DesignSense-10k (Gopal et al., 26 Feb 2026)
- Data format: Paired layouts, bounding boxes, association with semantic groups, CSV/JSONL as appropriate.
7. Impact and Related Research Directions
SpatialReward-Dataset variants establish spatial-aware reward modeling as a central paradigm for pixel-level and layout-level alignment in generative workflows. SpatialReward-260k’s explicit grounding supports state-of-the-art RL editing agents, resolving “Attention Collapse” by tethering semantic judgments to edit-localized evidence (Long et al., 7 Feb 2026). The T2I preference dataset enables precise evaluation of spatial-relation satisfaction in text-to-image systems; reward-driven RL leveraging this data yields measurable gains in multi-relation spatial fidelity (Tang et al., 27 Feb 2026). DesignSense-10k fills the gap in layout preference modeling, enabling robust, user-aligned evaluation and improvement in high-variance visual domains (Gopal et al., 26 Feb 2026).

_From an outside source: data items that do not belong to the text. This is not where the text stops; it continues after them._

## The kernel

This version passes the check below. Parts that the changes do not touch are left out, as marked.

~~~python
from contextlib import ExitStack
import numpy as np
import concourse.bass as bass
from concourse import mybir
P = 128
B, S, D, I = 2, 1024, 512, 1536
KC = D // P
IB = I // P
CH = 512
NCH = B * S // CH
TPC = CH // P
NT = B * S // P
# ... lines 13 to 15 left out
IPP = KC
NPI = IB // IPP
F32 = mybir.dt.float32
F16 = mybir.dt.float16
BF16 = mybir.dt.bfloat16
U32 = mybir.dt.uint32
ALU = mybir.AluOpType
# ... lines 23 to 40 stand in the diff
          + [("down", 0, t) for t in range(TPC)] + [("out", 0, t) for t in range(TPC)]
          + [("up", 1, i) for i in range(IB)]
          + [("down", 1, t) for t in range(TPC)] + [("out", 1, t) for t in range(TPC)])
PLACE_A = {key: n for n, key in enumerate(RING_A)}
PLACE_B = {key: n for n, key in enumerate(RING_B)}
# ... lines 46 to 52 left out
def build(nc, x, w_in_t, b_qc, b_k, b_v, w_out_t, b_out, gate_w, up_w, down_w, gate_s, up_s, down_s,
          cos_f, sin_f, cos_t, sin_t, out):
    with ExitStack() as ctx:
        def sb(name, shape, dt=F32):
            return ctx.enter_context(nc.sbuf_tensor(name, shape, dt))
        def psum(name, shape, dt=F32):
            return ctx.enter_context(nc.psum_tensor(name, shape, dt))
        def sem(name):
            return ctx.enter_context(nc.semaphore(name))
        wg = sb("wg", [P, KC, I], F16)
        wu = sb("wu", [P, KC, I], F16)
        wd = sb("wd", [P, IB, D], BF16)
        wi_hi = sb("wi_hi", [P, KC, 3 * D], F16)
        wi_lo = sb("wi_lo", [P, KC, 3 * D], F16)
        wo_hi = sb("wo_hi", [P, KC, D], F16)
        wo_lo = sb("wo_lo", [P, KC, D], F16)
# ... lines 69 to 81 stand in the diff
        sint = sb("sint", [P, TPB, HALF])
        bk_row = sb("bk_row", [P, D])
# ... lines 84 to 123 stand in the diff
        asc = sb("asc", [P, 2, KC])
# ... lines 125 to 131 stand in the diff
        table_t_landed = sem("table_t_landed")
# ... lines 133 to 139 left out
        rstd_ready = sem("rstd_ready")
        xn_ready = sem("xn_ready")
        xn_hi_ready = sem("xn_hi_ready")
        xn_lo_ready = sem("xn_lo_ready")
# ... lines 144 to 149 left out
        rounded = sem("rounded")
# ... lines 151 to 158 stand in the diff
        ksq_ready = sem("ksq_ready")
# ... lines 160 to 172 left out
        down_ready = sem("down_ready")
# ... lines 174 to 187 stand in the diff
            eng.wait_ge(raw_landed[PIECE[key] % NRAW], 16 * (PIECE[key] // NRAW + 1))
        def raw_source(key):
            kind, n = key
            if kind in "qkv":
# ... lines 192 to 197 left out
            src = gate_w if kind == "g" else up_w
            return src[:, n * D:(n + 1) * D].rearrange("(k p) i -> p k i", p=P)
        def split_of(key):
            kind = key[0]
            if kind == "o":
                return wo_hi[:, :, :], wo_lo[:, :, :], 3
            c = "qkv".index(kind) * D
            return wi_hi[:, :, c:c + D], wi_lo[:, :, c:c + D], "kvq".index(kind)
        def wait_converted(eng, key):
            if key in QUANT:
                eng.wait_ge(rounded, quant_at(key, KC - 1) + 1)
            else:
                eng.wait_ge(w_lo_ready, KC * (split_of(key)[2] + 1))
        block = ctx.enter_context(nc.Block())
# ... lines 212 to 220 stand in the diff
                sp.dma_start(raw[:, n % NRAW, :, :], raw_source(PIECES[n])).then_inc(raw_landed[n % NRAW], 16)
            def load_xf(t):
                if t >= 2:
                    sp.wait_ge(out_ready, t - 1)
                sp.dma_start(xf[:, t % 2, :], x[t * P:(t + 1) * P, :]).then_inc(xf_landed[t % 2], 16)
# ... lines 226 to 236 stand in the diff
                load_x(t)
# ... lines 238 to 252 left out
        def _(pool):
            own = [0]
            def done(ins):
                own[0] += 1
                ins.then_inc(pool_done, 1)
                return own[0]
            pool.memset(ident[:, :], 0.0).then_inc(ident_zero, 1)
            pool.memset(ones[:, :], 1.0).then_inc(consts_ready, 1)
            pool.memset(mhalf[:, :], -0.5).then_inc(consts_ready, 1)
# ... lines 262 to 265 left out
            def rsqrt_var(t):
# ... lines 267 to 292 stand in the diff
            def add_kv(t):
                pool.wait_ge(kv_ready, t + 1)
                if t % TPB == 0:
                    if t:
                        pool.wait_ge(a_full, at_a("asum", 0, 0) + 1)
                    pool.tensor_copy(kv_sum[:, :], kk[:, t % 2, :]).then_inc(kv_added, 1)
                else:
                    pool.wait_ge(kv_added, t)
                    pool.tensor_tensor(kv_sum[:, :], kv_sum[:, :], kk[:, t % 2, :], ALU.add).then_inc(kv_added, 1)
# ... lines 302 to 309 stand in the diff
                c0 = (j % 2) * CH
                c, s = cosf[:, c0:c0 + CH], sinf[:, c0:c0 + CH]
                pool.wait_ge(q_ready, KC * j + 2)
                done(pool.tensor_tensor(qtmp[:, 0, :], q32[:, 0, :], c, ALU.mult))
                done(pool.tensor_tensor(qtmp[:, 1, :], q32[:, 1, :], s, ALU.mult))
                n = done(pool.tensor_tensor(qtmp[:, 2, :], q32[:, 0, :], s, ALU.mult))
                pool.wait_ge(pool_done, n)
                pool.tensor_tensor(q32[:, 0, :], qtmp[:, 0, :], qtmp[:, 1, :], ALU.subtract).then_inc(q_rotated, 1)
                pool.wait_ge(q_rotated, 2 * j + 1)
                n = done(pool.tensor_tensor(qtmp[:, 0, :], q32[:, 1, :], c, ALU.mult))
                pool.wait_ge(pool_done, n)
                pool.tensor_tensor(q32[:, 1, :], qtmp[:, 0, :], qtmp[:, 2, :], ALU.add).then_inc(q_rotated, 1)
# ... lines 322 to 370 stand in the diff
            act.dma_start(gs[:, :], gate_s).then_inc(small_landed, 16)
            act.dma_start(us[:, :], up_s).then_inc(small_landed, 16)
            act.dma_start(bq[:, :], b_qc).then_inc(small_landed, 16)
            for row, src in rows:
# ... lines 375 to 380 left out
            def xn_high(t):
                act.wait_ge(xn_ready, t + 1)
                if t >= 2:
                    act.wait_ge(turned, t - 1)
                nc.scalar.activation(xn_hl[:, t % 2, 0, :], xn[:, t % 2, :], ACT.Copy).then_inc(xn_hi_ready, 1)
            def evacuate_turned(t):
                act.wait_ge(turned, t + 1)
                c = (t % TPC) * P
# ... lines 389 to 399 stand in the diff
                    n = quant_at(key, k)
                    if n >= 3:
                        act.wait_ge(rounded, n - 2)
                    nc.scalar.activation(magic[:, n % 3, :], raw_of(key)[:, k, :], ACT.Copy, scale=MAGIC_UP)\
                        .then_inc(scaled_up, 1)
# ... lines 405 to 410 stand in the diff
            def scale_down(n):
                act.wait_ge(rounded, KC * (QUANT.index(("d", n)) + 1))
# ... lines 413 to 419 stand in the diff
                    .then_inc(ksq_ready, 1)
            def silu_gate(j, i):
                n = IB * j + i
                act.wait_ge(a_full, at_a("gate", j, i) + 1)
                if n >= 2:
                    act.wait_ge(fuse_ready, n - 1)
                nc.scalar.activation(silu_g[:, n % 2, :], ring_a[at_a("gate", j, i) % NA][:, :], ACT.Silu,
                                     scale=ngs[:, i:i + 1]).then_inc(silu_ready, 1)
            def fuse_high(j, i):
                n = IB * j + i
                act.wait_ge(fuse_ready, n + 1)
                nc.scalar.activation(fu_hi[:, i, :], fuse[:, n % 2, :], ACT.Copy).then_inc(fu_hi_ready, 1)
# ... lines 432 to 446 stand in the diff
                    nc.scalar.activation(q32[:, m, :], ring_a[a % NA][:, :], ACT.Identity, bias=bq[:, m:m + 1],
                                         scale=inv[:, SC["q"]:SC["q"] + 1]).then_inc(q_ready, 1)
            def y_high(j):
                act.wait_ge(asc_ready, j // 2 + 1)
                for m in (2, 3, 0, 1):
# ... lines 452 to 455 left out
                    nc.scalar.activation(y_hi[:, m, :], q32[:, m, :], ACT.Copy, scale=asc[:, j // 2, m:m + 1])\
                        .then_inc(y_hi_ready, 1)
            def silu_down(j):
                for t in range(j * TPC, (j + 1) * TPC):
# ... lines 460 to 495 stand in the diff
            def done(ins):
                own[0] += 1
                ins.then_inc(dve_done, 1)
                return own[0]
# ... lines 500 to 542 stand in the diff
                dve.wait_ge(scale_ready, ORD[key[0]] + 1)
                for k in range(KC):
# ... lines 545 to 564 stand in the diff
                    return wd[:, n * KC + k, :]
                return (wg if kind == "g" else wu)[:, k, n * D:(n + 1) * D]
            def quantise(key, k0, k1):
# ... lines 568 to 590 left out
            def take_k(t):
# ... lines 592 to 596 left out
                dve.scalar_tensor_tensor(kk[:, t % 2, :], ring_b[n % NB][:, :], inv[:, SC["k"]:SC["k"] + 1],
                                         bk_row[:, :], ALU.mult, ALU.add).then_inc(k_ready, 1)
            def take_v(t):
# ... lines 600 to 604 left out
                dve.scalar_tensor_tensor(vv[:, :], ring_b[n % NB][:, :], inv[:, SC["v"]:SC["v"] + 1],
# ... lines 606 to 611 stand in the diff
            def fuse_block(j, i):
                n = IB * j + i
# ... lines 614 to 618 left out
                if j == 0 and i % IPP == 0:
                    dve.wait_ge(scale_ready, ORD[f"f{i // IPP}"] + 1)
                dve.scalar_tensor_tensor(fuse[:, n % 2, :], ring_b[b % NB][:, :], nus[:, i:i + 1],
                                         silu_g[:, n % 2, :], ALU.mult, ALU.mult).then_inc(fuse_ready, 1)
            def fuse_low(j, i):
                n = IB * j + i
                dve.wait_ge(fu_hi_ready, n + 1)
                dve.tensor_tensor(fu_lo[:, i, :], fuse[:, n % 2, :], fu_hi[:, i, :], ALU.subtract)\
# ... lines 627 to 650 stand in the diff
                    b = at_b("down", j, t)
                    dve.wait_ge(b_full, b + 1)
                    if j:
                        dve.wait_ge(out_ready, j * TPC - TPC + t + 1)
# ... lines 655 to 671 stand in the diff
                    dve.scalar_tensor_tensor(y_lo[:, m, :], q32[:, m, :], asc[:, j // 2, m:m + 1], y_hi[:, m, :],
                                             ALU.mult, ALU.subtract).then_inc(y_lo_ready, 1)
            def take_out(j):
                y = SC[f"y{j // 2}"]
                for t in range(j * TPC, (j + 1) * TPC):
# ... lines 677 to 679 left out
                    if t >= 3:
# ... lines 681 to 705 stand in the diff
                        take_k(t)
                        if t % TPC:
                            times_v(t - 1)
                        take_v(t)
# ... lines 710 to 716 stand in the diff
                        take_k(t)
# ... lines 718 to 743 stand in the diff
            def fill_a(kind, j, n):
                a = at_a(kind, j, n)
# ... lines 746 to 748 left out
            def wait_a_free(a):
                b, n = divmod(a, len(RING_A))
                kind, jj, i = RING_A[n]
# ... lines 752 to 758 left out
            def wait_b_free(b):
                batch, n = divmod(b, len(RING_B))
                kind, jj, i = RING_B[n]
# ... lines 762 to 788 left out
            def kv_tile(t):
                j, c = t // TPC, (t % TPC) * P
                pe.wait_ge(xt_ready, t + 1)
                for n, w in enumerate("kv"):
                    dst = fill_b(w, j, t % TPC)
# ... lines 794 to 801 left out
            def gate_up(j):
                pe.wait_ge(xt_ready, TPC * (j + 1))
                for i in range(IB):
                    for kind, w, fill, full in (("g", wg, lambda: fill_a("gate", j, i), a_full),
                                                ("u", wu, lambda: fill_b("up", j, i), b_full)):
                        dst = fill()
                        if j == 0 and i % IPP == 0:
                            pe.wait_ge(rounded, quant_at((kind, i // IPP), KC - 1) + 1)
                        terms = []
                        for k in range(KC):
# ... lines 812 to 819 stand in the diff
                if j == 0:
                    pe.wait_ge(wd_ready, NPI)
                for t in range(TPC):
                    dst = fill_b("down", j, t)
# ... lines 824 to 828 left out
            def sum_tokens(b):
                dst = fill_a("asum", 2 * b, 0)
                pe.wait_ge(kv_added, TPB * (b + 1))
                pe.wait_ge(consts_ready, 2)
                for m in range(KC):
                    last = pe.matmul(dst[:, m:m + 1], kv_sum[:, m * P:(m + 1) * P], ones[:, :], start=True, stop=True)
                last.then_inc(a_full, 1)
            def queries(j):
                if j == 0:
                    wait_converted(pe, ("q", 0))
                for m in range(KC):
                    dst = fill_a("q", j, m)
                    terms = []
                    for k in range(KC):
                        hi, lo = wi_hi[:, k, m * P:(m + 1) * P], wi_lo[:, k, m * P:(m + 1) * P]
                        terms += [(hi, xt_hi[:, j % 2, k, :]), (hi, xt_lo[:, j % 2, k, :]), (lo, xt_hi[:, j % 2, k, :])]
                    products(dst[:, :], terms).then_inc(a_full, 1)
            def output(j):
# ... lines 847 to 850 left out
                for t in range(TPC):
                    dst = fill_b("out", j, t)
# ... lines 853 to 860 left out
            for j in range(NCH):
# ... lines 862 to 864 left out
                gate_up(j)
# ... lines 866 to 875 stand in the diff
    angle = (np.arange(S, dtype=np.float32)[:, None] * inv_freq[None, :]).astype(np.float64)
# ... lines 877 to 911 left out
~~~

A plausible implication is that such datasets, when tightly aligned with pixel/object-level evidence and subject to rigorous multi-stage validation, are indispensable for advancing the spatial fidelity of generative models and downstream alignment in complex image-based RL settings. Interoperability with existing format conventions (e.g., COCO-like layouts) facilitates extension to new domains, including UI design and robotics where explicit spatial reasoning is required.